Мы уже собирались войти в вагон первого класса, как вдруг мимо нас стремительно пронесся вьетнамец, так что даже стукнул своим чемоданом о колени Катрин, слава богу, не слишком сильно. Я заметил, что вьетнамец устремился прямо к выходу, и это показалось мне странным; я сказал об этом Катрин, усаживаясь рядом с ней на обитое молескином сиденье. По ее мнению, тут ничего странного не было: возможно, он перепутал линию и заметил это лишь в самую последнюю минуту.
— Тогда почему же, — спросил я, — он побежал к выходу? Ему нужно было пойти на пересадку.
Катрин качнула головой, ее, мол, ничуть все это не интересует, я собрался еще что-то добавить, но чей-то серьезный голос с мягкими интонациями заставил меня вздрогнуть:
— Не правда ли, здесь уютно?
Я обернулся на голос и с неудовольствием обнаружил, что обратившийся с этими словами незнакомец стоял почти вплотную ко мне, склонившись над самым моим затылком. Высокий, с рыжеватой бородкой, как у Христа, в застегнутой на все пуговицы кожаной куртке, надетой прямо на голое тело. Рядом с ним, чуть позади, держался парень среднего роста в цветастой рубашке, с густой нечесаной шевелюрой. А за его спиной я заметил еще троих или четверых типов, один из них потрясал медной трубой.
— Не правда ли, уютно? — повторил юноша с бородкой как у Христа.
Я шутливо ответил:
— Весьма уютно, мсье, — и, посчитав, что разговор окончен, снова повернулся спиной к собеседнику, лицом по ходу поезда. Однако незнакомец, широко шагнув по проходу, прошел между скамейками, зацепив по дороге мой ботинок и даже не извинившись, уселся напротив нас и, сверля взглядом Катрин, спросил, каково ее мнение на этот счет.
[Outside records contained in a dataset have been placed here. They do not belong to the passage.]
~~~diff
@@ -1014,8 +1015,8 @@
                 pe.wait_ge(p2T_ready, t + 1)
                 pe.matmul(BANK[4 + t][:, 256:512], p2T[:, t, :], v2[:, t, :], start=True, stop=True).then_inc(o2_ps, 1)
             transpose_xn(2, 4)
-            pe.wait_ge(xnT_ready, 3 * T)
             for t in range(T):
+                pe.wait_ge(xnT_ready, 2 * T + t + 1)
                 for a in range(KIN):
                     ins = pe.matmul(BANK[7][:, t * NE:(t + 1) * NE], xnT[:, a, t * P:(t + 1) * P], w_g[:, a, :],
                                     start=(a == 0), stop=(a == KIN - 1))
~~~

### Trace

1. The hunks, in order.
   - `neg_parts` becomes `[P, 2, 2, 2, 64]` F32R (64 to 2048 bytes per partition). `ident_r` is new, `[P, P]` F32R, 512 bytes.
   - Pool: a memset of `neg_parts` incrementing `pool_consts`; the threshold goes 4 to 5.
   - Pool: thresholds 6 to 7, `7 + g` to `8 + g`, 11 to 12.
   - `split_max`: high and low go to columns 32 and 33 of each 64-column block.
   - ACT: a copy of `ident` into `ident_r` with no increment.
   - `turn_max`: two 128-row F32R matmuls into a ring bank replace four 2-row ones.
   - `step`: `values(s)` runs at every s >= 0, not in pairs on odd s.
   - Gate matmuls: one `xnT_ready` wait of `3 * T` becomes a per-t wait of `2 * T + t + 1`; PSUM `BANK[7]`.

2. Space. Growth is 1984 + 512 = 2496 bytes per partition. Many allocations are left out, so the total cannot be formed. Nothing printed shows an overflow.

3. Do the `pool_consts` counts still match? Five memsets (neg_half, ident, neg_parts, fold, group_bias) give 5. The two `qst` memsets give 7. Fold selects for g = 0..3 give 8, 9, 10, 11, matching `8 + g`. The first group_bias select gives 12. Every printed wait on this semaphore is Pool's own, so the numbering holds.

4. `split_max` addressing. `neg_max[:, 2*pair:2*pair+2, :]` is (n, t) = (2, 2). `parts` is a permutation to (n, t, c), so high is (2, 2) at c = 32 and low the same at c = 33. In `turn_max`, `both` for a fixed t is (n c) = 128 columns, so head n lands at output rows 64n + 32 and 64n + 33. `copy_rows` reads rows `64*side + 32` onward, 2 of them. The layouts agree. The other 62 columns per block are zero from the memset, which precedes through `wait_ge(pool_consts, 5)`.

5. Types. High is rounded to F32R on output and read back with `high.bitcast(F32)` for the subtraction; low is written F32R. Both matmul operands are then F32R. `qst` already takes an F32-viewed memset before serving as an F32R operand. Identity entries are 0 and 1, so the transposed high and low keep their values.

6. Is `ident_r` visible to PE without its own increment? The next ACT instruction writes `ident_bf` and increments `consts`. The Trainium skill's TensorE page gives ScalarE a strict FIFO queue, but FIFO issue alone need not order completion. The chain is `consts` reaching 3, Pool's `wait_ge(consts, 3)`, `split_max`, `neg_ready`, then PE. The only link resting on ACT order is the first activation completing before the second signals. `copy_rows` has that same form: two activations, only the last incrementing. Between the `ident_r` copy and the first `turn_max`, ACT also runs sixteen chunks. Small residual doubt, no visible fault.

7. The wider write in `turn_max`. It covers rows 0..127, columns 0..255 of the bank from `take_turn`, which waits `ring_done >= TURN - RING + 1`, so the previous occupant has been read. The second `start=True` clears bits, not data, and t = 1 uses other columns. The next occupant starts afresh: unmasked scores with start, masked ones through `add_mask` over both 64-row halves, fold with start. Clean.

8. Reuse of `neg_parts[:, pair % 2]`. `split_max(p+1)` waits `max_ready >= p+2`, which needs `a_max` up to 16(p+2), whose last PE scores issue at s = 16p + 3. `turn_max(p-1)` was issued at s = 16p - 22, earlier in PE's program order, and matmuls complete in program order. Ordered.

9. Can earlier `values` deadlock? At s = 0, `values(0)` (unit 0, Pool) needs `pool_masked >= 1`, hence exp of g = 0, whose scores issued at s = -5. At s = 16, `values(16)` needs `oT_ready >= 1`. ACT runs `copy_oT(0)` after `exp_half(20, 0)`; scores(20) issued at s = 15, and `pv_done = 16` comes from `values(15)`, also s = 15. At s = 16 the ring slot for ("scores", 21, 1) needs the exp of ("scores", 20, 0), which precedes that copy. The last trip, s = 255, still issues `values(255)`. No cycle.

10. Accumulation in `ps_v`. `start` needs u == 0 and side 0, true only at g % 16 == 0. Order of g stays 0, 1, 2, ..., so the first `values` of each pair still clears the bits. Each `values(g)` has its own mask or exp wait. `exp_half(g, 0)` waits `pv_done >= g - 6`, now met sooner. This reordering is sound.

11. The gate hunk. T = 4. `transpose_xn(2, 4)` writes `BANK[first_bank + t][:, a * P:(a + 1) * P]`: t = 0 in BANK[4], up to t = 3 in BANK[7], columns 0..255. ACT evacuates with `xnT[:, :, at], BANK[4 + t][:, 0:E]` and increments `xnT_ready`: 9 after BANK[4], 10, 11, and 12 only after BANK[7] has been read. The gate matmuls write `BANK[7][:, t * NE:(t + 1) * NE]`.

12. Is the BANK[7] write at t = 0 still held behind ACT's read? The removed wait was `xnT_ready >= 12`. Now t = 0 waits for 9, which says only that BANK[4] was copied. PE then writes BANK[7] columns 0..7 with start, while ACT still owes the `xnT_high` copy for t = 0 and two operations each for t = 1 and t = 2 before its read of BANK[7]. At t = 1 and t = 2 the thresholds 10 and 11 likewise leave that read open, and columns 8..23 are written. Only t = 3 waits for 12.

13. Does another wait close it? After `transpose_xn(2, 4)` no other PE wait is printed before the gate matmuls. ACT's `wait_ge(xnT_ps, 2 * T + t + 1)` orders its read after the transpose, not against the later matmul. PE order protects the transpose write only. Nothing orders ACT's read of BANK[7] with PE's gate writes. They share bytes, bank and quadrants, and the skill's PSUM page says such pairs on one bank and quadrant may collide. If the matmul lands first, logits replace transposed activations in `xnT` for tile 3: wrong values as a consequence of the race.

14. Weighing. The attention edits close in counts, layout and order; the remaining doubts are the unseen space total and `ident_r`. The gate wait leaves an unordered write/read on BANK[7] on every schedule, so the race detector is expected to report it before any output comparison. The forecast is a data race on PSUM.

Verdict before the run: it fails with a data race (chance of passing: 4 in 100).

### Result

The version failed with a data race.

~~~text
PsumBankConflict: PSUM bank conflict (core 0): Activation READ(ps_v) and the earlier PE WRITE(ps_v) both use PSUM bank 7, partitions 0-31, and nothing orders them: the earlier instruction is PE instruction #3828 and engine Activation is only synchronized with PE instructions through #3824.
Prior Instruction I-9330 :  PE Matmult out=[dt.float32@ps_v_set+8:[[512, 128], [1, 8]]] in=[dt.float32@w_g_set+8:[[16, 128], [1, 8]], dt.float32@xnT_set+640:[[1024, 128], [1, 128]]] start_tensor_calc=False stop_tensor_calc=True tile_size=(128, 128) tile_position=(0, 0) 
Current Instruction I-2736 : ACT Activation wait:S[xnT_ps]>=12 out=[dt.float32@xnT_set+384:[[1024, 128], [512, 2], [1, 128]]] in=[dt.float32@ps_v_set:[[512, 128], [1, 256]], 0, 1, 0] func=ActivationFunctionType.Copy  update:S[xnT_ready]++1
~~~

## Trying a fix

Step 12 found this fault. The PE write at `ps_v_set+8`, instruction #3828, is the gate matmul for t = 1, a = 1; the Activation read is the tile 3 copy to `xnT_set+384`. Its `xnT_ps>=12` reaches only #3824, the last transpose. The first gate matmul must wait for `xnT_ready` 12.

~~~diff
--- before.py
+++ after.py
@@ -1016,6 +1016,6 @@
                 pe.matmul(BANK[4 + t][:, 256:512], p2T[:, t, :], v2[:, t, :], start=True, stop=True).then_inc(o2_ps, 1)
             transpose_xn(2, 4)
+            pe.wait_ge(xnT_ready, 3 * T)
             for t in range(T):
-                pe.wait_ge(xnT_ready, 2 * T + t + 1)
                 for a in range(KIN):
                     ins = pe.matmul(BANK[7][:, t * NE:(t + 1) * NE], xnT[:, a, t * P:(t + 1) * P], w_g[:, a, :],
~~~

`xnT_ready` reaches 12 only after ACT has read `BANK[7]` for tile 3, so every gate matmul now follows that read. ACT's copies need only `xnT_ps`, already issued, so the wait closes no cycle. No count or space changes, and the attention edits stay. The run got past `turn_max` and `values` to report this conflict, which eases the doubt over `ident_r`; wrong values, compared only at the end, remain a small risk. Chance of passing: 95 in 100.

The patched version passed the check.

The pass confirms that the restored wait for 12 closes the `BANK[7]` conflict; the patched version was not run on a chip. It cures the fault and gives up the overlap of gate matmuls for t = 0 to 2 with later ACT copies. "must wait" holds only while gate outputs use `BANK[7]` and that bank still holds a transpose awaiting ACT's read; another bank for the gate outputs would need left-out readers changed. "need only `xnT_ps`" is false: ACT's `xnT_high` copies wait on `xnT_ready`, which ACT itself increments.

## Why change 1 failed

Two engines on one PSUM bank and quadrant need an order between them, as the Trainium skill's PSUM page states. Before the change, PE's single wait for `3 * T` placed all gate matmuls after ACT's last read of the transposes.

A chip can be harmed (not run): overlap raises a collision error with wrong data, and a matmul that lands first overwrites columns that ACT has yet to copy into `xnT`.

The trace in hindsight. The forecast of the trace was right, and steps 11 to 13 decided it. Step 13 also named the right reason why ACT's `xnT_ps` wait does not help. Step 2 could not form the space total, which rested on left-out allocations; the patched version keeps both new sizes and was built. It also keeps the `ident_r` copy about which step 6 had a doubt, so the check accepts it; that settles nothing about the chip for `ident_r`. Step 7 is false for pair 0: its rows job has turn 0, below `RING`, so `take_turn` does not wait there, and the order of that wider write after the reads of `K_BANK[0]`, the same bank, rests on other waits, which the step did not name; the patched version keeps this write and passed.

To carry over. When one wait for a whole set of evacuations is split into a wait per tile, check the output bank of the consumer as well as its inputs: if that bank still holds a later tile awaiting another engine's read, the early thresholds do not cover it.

— По-моему, весьма уютно, — ответила она, не опуская глаз.
Незнакомец вытянул ноги, и его сапоги из тексана очутились между нашими с Катрин ногами.
— Промеж буржуев! — насмешливо провозгласил он.
Катрин покраснела, но я сказал, боясь, что она вспылит:
— Ну знаете, такие буржуи, как мы…
Мои слова были прерваны парнем с густой копной волос, который плюхнулся на скамейку рядом с бородачом.